On 2013-07-15, at 4:45 PM, Richard Bair <richard.bair at oracle.com> wrote:

> 
>> I think there should be a simple way to request full scene anti-aliasing to improve 3D rendering. And also an optional more advanced way to specify which type…
> 
> 
> I agree it should be nice and simple. It should also allow us the freedom to make it better in the future. I think that adding a secondary property to refine what is meant by the first property is not a good idea for the following reason. As our API stands today it is not possible to later add any API without cluttering things up. Specifically this is because we require you to specify anti-aliasing at the time the scene is constructed. Ostensibly this is because it is easier for our implementation. I think this is wrong (and the fact that we expose a read only property for anti-aliasing is going to come back to bite us if we ever attempt to make it a read-write property). But suppose we decide that no, it really should be read-only for all time. In that case, in 8.1 we decide to add more API that lets you specify various details about the implementation, such as the algorithm to use. Now we have to add yet another constructor with yet more parameters to be able to specify this additional constraint.
> 
> This is bad.
> 
> What we can do is either of the following:
>    a) Make anti-aliasing a full read-write property and get it out of the constructor
>    b) Change it to an enum (or class) so we can grow it over time
> 
> Making it a read-write property (a) would at least allow us to add another read-write property in the future (which is inevitable) without adding more and more constructors.
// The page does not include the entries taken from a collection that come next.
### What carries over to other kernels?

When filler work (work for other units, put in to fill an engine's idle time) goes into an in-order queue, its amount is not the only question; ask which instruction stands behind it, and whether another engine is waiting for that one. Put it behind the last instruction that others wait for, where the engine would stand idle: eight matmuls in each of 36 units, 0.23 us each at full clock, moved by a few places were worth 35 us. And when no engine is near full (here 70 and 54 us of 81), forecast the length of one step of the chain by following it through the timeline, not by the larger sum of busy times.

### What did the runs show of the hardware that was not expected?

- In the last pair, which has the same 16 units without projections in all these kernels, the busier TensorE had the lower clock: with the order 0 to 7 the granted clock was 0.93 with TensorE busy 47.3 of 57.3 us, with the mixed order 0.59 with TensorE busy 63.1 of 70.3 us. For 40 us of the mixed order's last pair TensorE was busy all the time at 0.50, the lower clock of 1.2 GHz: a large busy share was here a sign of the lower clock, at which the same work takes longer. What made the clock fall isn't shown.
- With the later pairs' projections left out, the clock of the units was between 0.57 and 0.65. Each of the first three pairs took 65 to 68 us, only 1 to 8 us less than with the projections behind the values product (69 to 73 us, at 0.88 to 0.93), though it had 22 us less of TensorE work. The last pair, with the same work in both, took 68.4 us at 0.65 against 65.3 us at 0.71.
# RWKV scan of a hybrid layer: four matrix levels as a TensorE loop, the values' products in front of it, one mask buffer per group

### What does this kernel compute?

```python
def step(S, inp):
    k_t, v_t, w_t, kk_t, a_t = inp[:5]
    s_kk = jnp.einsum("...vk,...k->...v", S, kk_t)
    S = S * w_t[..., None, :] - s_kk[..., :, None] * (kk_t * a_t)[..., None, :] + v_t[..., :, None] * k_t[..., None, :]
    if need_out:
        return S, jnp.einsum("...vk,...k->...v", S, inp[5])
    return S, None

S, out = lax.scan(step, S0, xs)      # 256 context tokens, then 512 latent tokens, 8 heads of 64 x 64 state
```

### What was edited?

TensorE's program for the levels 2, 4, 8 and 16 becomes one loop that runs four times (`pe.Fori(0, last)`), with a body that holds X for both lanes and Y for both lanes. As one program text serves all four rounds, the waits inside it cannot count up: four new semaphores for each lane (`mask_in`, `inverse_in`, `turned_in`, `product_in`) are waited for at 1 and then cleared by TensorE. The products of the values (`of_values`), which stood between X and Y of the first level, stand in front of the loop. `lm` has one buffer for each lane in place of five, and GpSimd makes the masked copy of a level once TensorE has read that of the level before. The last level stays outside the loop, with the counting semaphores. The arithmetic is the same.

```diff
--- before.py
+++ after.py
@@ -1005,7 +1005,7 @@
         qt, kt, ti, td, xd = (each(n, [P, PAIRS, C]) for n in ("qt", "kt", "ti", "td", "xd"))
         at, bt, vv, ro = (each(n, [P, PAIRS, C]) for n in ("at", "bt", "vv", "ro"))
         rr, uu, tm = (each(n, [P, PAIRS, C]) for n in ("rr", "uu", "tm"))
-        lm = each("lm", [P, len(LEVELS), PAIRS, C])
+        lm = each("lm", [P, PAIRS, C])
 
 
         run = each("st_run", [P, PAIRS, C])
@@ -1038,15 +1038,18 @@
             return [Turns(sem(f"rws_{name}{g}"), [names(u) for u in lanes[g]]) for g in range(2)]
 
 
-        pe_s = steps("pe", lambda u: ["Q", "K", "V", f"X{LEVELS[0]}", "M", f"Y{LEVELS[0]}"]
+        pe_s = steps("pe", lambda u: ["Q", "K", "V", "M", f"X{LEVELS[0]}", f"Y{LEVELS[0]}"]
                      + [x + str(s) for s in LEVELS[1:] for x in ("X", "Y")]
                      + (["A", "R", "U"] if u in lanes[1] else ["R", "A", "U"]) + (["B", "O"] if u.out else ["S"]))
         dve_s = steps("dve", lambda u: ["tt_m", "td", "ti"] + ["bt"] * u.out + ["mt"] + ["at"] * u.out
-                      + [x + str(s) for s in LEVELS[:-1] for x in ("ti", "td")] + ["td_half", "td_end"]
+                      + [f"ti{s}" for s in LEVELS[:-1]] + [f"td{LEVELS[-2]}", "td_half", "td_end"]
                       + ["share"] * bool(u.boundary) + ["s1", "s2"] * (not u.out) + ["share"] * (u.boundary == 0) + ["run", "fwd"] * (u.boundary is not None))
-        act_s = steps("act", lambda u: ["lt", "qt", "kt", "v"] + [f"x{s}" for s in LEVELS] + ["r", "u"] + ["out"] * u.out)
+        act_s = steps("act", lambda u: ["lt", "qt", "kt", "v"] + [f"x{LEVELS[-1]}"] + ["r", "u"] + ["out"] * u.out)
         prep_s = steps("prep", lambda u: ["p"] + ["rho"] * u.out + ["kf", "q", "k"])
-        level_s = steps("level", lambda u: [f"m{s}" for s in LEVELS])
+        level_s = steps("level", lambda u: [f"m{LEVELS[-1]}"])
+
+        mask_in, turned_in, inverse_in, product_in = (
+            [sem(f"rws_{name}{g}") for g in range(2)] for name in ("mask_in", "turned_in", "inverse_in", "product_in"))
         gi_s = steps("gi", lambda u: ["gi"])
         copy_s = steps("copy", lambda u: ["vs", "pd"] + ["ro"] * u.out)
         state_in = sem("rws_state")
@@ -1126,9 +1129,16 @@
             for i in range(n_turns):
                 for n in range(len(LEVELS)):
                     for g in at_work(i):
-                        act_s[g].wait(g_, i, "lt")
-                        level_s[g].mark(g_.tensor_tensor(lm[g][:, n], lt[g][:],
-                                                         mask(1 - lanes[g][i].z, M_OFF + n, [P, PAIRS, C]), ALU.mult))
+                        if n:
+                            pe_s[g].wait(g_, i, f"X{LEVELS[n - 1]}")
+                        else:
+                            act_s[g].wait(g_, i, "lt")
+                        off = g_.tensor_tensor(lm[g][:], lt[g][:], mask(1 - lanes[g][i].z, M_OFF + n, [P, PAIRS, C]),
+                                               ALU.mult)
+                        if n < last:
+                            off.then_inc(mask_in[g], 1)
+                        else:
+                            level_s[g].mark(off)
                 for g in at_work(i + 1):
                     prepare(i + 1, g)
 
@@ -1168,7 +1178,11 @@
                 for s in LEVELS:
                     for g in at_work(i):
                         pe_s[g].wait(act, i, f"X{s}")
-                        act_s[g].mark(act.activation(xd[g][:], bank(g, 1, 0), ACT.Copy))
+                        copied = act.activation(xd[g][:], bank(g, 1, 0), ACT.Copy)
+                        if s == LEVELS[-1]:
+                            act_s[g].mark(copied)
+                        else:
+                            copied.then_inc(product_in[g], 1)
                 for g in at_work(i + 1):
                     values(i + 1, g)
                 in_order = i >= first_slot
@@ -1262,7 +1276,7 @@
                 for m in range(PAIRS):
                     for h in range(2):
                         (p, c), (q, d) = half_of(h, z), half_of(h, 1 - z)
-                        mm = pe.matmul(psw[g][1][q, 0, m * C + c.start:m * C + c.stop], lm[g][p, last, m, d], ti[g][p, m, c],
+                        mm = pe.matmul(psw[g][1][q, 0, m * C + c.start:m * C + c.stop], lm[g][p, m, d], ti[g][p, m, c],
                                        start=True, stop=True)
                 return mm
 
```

Once upon a time the root node of a Scene was immutable and thus we had to have a non-empty scene constructor. That is no longer the case and we should be striving to make Scene something that could be completely configured dynamically (after all, we should be able to detach and chuck the peer and create a new one on demand -- if we can't, that's a failing in our implementation, not in the API). As such, it really is a bad idea for us to be adding new read-only properties here.
> 
> Separate from that discussion is the one around whether it should be a boolean or an enum. I think a boolean is short-sighted because it is inevitable that we are going to need to expose additional choices to developers. So that means we will, at a minimum, need two properties instead of one to configure the antialiasing strategy. It isn't the end of the world. Using a full class to define the AA approach is also possible (if null, no AA, otherwise it is an implementation of SceneAntiAliasing which could be MSAA or whatever, package private constructor, fixed set of types, various properties can grow on those different types over time, etc). Using a full class probably provides the most flexibility but is more cumbersome. Using an enum is just as easy programatically as a boolean, offers the opportunity to grow it over time, but isn't as flexible as using a class.
> 
> Once we ship this API we have to live with it forever, and I have a very strong feeling that we are going to be modifying this in the future, because as it stands it isn't that useful (only in the short term).
> 
> I think making this a read-write property now is a must-do, because you can't change it later (at least, you can't change the property method to return a full property, it has to remain a read-only property forever for binary compatibility reasons).
> 
>> For the advanced variation, I think it might be premature. Considering there is an ugly workaround to specify number of samples for MSAA, with “prism.multisample” system property.
> 
> We don't have to do anything prematurely. An enum with two options is perfectly acceptable in the first go-around. The question is, how are we going to handle growing this API in the future. Two properties in this case is uglier than one.